A CLI for managing mobile in-app purchases

The studio I'm contracting with, Epic Games, ships in-app purchases for Fortnite on three mobile platforms: Apple App Store, Google Play, and ONE Store. When I started, all of this was done manually. I built tools to make it faster and more reliable, one per task per platform. By the time there were four of them, I noticed they were all roughly the same shape: read a curated input, resolve some lookups, hit a platform API, report the result. Each tool was solving its narrow problem fine. The redundancy across them was the problem.

The first real pressure point was pricing. V-Bucks price changes affect around a hundred products across the three platforms. Google Play alone requires 79 regional currencies per product. The four single-purpose tools didn't compose well. Updating pricing across all three platforms meant running three tools sequentially, eyeballing the results between runs, hoping nothing was missed.

So I built one CLI to replace them. Three domains under one entry point (pricing, store copy, localization), with shared infrastructure underneath. The framework was the product. Once it existed, adding a new capability stopped meaning "build a fifth tool" and started meaning "add a new function inside the existing one."

The proof was the iOS Global ship

I scoped a net-new iOS Global capability on a Friday and had it in production the following Tuesday morning. Around a hundred IAP products, 175 pricing territories per product, 1,649 new locale entries. About twenty minutes of API runtime once the code path was right. Four working days from spec to production.

The piece that makes a four-day turnaround possible isn't writing code faster. It's that the framework was already there. The ingest pipeline already knew how to read source spreadsheets. The reporting layer already knew how to summarize a run.

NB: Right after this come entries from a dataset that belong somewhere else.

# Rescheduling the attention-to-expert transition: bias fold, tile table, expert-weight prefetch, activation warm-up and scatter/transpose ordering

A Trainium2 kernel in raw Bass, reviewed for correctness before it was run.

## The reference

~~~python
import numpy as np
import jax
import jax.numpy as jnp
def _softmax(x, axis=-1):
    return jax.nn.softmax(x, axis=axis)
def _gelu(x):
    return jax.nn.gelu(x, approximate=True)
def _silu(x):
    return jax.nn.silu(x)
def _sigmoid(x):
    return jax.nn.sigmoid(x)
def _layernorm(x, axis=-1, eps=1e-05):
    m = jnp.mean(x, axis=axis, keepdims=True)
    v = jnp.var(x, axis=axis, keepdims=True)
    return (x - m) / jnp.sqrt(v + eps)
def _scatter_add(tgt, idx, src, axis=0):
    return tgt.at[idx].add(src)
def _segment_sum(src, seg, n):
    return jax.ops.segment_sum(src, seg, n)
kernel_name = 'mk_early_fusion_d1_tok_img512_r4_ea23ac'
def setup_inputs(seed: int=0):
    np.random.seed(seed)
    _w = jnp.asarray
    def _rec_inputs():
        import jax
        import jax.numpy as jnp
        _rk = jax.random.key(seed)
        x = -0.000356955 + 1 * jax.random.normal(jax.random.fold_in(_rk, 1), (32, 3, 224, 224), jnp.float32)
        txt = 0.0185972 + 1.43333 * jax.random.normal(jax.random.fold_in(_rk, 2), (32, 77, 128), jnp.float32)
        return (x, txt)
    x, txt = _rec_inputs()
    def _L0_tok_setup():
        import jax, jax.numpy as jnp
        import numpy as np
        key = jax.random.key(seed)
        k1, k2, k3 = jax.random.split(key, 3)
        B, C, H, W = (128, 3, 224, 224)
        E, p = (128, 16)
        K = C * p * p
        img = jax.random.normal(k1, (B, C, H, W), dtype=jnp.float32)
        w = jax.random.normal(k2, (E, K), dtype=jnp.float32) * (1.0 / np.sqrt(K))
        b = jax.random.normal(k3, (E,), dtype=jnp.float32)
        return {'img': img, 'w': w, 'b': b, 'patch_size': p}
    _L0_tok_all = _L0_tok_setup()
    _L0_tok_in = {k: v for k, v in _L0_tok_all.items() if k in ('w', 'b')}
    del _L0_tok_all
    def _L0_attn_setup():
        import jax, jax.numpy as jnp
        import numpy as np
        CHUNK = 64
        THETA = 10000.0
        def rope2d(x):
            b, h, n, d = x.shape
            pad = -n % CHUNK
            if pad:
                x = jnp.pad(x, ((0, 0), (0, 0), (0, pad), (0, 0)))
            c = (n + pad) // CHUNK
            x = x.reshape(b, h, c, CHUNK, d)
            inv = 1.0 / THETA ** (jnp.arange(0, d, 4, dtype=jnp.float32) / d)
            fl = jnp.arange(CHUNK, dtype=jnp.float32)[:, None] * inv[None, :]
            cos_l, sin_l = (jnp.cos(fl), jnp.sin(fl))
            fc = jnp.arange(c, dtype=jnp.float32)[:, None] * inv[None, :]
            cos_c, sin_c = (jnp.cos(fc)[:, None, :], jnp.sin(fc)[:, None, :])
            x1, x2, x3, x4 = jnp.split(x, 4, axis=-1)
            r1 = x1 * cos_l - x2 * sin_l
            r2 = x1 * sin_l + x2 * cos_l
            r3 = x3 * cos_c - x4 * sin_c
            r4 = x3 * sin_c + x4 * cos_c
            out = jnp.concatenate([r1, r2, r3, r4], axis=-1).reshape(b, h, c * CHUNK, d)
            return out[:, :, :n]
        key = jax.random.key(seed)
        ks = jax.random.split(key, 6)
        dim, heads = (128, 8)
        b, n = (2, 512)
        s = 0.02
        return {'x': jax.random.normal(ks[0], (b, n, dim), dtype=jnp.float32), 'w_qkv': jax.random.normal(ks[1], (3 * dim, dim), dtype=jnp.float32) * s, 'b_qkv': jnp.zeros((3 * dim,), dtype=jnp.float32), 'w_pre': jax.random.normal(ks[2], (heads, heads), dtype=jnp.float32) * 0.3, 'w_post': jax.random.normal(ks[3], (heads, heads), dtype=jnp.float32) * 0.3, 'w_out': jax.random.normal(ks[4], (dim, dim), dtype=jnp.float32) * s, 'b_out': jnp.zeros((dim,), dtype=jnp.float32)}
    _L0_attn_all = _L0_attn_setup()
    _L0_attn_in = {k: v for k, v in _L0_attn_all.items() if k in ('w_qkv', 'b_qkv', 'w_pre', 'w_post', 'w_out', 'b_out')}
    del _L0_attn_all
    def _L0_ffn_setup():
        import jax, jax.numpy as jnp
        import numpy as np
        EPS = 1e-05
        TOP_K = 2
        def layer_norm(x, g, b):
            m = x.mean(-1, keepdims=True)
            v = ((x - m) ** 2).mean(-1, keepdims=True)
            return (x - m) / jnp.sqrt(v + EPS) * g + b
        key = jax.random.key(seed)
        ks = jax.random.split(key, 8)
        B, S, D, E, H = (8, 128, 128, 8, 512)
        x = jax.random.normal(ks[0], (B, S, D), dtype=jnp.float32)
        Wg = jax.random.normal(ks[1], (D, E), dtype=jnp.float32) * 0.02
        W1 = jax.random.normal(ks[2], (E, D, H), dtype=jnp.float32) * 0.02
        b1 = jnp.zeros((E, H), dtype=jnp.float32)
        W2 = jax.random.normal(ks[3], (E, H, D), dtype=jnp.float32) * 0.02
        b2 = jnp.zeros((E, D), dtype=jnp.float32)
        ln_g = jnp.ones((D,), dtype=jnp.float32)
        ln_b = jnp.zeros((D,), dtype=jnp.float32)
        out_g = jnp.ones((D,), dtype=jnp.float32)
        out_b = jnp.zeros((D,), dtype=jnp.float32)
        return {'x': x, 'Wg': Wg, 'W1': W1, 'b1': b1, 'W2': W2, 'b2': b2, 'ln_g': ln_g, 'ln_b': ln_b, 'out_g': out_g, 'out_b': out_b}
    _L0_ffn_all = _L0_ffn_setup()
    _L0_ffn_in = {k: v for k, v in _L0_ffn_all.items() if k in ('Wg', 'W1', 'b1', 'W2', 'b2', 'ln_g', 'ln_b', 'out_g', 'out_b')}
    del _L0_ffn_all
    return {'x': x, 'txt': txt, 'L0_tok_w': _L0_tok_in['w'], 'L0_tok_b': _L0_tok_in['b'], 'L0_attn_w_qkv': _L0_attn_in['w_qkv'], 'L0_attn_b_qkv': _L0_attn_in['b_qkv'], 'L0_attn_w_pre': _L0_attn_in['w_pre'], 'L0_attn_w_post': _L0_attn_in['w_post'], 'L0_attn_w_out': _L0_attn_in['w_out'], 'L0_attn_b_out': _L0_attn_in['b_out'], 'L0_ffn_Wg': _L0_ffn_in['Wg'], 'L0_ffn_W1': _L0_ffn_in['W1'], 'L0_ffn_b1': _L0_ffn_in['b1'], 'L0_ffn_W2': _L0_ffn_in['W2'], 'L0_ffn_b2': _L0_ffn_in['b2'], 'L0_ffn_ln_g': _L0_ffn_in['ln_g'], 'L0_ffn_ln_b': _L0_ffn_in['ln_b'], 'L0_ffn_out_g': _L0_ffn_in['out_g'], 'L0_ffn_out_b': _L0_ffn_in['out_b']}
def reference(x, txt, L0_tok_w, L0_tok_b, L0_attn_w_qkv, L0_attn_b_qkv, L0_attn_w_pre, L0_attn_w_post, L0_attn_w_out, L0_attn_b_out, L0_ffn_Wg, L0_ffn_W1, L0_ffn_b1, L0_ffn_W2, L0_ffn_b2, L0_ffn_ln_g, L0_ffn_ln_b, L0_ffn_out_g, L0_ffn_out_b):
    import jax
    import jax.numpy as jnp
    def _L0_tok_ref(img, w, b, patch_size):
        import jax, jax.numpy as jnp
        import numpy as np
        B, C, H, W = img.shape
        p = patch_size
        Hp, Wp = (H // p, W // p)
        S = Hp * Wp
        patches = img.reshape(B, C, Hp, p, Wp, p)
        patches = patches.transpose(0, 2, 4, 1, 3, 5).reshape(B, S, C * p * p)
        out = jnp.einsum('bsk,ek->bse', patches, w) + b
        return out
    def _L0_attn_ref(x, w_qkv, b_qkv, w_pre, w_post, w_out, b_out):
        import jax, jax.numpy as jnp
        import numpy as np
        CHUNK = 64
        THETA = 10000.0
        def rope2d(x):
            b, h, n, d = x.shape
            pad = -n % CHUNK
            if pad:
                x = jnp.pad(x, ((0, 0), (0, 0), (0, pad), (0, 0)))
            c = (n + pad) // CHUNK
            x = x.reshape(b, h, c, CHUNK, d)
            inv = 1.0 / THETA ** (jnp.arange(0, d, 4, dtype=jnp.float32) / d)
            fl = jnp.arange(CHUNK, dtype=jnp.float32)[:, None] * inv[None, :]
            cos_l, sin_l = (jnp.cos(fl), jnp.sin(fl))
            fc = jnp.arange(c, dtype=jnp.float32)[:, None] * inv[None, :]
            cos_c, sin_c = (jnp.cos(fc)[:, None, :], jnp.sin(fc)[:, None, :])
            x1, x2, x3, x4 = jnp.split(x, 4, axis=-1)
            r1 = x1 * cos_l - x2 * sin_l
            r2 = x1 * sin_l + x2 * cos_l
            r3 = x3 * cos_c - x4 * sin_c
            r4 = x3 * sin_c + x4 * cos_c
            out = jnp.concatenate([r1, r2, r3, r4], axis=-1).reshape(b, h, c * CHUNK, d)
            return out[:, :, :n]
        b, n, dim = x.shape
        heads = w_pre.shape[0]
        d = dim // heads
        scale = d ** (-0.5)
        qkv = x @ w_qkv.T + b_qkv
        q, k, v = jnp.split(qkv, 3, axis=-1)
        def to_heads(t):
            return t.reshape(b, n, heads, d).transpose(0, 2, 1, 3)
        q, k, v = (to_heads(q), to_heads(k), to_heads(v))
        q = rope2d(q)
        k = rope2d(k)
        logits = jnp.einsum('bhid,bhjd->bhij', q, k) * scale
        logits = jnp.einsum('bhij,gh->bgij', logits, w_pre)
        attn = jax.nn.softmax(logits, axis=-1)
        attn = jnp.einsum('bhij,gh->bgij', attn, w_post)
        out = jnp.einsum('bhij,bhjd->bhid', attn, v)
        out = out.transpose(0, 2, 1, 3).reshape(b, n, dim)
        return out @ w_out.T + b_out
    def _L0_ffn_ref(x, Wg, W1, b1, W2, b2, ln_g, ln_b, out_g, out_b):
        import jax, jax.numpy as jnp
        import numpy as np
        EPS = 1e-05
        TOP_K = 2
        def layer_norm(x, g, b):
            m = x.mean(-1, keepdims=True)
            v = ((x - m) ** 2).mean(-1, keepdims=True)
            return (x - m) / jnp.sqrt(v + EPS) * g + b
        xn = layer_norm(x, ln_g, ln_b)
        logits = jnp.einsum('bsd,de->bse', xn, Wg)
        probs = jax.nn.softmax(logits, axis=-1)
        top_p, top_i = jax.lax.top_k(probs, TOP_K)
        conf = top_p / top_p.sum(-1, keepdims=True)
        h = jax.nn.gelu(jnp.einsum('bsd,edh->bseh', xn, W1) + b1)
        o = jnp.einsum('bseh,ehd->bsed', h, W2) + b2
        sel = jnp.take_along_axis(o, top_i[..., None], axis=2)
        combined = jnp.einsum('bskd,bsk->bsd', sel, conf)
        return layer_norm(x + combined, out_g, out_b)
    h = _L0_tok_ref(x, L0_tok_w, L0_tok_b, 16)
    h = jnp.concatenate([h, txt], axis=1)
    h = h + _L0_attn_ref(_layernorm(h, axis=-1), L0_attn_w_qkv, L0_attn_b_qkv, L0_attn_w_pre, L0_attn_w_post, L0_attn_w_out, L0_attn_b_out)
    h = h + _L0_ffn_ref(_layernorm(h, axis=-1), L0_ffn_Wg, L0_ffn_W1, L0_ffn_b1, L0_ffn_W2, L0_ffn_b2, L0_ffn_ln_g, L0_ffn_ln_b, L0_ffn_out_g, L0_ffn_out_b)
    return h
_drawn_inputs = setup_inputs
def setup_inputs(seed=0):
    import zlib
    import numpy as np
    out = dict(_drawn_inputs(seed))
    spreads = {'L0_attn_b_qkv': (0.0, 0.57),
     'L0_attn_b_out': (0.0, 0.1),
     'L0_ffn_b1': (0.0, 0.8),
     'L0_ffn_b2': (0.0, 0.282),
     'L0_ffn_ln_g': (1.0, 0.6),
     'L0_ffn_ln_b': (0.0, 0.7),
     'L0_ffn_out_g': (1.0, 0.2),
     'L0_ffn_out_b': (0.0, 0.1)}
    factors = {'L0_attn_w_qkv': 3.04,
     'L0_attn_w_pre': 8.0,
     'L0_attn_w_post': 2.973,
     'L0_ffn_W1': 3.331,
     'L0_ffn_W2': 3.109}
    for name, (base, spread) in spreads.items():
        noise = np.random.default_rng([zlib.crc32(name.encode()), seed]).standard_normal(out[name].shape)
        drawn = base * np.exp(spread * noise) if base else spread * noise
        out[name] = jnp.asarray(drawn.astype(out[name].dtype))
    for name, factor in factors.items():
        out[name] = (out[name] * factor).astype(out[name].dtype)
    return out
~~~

The auth scaffolding already worked. What I added was the actual platform-specific code for the new capability. Everything else was already paid for.

The load-bearing decision: hybrid, not fully agentic

The original framing was that everything in this CLI was agentic. An AI agent (Claude) would read the structured input data and decide which tools to call. The agent doesn't do the hard work itself. Deterministic code parses spreadsheets, resolves regional pricing, and calls the platform APIs. The agent picks what to call, when, and in what order.

The framing was right inside the loops that actually had branching decisions to make. Pricing across three platforms with different APIs, different auth, different failure modes. The agent earns its keep there. Store-copy updates across many locales, with the model handling task-type variation. Same.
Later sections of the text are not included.